_Dataset excerpts_:
——————————
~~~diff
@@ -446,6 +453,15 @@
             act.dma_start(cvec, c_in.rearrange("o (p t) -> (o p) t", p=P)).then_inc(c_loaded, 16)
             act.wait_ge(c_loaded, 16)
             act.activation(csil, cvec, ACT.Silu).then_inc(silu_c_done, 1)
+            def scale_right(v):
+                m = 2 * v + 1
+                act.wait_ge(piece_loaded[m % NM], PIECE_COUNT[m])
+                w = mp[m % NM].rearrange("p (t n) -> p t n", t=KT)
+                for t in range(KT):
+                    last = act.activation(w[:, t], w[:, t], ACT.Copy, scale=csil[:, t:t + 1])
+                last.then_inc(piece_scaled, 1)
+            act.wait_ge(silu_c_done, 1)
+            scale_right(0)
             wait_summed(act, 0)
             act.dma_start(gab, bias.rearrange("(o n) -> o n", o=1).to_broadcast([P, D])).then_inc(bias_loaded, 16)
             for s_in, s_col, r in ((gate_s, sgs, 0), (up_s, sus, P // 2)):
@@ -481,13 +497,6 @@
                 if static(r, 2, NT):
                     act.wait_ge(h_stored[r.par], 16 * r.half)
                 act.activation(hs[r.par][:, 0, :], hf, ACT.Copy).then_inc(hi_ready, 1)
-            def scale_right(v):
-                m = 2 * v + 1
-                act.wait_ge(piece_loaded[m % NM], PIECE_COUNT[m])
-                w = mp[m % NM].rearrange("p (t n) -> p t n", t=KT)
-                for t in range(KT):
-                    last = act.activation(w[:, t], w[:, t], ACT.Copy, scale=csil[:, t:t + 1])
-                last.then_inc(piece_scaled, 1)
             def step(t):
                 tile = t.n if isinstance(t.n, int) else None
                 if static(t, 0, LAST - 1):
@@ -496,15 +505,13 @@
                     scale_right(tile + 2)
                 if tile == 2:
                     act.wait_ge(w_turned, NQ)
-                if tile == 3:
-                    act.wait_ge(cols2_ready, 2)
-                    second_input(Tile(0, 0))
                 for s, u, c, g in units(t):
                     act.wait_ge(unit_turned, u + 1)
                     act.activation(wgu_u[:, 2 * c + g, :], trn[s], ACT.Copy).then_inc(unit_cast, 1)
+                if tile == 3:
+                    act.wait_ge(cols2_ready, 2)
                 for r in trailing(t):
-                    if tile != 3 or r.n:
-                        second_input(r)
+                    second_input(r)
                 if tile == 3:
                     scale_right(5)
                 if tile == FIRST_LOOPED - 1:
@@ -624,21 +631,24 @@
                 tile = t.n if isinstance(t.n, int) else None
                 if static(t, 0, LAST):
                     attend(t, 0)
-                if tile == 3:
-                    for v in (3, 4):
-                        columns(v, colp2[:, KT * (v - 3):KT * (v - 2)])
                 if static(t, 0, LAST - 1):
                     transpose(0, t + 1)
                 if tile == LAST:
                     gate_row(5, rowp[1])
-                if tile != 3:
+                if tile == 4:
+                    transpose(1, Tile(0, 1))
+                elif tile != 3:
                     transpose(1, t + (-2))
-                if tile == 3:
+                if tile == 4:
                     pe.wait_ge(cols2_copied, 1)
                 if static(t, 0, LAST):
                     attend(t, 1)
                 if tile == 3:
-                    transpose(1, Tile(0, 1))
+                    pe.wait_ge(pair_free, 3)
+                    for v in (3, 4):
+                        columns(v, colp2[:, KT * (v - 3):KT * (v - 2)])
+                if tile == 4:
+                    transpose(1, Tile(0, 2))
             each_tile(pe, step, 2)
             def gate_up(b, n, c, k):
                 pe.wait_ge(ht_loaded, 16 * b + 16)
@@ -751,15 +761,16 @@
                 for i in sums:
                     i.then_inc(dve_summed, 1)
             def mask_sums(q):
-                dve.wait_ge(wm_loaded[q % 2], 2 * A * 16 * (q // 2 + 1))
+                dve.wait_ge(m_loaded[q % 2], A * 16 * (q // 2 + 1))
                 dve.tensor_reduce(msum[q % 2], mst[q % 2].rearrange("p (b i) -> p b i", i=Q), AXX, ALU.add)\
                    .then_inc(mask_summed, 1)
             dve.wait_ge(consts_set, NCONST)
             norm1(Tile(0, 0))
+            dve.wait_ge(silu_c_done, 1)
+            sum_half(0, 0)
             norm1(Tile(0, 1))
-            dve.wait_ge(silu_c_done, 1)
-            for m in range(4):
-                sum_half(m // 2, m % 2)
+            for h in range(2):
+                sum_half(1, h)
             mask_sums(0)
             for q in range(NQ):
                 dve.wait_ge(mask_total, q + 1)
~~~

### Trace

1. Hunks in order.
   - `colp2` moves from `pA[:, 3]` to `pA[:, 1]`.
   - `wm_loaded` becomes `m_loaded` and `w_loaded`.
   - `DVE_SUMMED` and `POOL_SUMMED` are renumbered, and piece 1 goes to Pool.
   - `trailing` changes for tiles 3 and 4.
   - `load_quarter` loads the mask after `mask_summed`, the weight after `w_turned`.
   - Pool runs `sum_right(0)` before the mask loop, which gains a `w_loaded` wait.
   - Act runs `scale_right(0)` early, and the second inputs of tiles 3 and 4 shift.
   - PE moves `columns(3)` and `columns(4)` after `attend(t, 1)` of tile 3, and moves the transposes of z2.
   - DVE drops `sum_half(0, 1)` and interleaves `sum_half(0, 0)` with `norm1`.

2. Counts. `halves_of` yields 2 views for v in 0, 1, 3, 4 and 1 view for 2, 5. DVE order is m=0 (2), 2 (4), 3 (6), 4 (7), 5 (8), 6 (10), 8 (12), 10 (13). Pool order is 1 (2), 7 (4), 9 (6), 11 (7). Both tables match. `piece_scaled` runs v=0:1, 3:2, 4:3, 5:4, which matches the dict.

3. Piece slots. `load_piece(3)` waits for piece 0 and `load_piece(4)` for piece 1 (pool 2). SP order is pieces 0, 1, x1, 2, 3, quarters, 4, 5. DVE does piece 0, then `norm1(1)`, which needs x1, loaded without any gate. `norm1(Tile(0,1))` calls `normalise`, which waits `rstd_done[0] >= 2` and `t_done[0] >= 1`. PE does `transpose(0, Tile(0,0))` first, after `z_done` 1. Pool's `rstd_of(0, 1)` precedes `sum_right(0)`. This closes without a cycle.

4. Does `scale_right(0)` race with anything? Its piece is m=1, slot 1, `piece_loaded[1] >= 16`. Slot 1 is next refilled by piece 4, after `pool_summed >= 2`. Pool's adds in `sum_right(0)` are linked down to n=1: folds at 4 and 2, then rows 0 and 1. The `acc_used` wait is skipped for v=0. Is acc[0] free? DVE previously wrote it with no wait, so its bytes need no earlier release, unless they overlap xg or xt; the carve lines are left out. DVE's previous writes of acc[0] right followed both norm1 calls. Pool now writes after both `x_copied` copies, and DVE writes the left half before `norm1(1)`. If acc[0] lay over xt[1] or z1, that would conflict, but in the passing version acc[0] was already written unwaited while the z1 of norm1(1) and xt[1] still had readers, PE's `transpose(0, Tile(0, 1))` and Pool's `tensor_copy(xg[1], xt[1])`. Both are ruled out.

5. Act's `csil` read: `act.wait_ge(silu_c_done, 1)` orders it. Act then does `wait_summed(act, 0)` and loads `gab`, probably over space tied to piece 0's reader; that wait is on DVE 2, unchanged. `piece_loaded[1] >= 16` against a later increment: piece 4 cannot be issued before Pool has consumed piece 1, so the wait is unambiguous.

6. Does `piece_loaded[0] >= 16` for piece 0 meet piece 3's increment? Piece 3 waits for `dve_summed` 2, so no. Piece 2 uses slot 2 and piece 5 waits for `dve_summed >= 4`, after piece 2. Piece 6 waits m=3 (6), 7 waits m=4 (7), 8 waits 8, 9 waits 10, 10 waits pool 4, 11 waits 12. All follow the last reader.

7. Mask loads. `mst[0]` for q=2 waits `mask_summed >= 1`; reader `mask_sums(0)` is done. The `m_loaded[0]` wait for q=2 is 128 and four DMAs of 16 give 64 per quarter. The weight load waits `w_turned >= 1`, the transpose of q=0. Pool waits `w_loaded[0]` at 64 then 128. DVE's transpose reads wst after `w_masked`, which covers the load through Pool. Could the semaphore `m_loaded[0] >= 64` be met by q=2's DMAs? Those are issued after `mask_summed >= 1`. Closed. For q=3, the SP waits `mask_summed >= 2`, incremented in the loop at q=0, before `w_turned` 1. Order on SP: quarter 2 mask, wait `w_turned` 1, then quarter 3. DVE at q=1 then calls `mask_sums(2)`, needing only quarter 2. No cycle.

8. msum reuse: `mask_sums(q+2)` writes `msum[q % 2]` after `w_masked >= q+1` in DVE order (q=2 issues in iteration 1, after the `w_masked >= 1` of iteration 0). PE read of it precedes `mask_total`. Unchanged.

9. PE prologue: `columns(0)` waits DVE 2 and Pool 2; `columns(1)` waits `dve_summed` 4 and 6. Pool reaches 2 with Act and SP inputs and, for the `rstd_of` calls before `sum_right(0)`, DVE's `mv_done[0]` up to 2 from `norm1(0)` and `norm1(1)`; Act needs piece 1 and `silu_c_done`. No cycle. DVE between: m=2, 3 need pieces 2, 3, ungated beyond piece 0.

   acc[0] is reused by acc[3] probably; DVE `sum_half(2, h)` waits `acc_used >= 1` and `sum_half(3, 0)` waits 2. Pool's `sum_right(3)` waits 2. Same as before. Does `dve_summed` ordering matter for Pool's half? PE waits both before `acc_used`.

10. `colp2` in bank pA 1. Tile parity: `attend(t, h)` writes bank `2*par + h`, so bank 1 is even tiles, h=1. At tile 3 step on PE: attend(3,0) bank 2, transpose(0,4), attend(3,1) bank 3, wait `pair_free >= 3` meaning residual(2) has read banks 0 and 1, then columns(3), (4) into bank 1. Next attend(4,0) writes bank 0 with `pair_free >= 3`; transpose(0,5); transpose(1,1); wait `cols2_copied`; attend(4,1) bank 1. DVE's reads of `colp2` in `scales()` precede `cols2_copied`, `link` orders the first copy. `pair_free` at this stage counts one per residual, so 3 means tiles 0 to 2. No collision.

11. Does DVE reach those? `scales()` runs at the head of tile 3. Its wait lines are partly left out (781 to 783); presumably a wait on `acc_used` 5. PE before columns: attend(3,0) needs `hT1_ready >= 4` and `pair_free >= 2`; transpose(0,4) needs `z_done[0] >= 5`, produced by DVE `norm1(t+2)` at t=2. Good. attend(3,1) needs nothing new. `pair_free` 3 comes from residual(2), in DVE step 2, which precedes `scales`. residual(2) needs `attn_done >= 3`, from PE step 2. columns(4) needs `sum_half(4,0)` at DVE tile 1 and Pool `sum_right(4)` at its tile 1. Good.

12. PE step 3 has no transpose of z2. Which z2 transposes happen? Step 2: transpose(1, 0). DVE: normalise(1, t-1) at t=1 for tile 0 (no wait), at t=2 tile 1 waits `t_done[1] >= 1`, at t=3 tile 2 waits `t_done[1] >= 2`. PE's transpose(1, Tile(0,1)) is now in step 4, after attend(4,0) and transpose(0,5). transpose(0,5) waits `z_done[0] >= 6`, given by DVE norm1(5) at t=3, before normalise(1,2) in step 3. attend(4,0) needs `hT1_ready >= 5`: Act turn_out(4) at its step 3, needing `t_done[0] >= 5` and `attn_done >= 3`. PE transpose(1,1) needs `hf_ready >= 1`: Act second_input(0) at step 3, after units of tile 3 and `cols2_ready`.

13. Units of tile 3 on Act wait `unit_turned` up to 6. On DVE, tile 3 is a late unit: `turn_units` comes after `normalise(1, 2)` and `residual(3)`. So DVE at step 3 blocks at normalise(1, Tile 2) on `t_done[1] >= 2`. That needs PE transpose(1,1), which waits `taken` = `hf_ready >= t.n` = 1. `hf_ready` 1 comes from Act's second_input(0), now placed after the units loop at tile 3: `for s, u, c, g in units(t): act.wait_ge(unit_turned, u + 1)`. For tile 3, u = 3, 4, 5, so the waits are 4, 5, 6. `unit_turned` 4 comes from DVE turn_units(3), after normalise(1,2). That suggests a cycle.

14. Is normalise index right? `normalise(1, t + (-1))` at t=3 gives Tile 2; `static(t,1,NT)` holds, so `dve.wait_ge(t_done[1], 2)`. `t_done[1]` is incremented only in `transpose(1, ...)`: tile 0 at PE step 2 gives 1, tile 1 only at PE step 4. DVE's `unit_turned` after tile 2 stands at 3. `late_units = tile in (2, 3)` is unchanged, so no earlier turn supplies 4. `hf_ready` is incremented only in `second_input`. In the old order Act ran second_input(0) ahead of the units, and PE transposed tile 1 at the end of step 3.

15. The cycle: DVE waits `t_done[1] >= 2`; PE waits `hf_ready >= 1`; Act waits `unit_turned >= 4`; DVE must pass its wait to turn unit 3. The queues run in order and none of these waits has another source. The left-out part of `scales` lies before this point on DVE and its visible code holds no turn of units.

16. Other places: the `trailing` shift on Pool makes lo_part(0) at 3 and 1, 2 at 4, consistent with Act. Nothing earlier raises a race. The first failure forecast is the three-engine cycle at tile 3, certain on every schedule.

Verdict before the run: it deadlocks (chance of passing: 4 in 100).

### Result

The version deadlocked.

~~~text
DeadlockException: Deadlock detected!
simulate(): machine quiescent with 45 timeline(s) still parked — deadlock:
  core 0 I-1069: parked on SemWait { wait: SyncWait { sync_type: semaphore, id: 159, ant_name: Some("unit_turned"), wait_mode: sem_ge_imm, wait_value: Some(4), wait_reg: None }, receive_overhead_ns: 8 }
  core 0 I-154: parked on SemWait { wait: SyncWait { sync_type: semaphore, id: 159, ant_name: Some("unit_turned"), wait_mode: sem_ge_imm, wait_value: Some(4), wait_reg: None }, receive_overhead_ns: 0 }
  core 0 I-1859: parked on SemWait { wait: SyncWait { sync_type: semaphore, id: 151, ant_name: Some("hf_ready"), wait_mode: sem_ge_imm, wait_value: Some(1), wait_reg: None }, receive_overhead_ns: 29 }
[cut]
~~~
——————————
_Problem requirements_:
In the material above, find the line containing "13. Units of" and the line containing "simulate(): machine quiescent", then write out exactly those two lines and every line between them, and nothing more.

_Task result_:
13. Units of tile 3 on Act wait `unit_turned` up to 6. On DVE, tile 3 is a late unit: `turn_units` comes after `normalise(1, 2)` and `residual(3)`. So DVE at step 3 blocks at normalise(1, Tile 2) on `t_done[1] >= 2`. That needs PE transpose(1,1), which waits `taken` = `hf_ready >= t.n` = 1. `hf_ready` 1 comes from Act's second_input(0), now placed after the units loop at tile 3: `for s, u, c, g in units(t): act.wait_ge(unit_turned, u + 1)`. For tile 3, u = 3, 4, 5, so the waits are 4, 5, 6. `unit_turned` 4 comes from DVE turn_units(3), after normalise(1,2). That suggests a cycle.

14. Is normalise index right? `normalise(1, t + (-1))` at t=3 gives Tile 2; `static(t,1,NT)` holds, so `dve.wait_ge(t_done[1], 2)`. `t_done[1]` is incremented only in `transpose(1, ...)`: tile 0 at PE step 2 gives 1, tile 1 only at PE step 4. DVE's `unit_turned` after tile 2 stands at 3. `late_units = tile in (2, 3)` is unchanged, so no earlier turn supplies 4. `hf_ready` is incremented only in `second_input`. In the old order Act ran second_input(0) ahead of the units, and PE transposed tile 1 at the end of step 3.

15. The cycle: DVE waits `t_done[1] >= 2`; PE waits `hf_ready >= 1`; Act waits `unit_turned >= 4`; DVE must pass its wait to turn unit 3. The queues run in order and none of these waits has another source. The left-out part of `scales` lies before this point on DVE and its visible code holds no turn of units.

16. Other places: the `trailing` shift on Pool makes lo_part(0) at 3 and 1, 2 at 4, consistent with Act. Nothing earlier raises a race. The first failure forecast is the three-engine cycle at tile 3, certain on every schedule.

Verdict before the run: it deadlocks (chance of passing: 4 in 100).

### Result

The version deadlocked.

~~~text
DeadlockException: Deadlock detected!
simulate(): machine quiescent with 45 timeline(s) still parked — deadlock:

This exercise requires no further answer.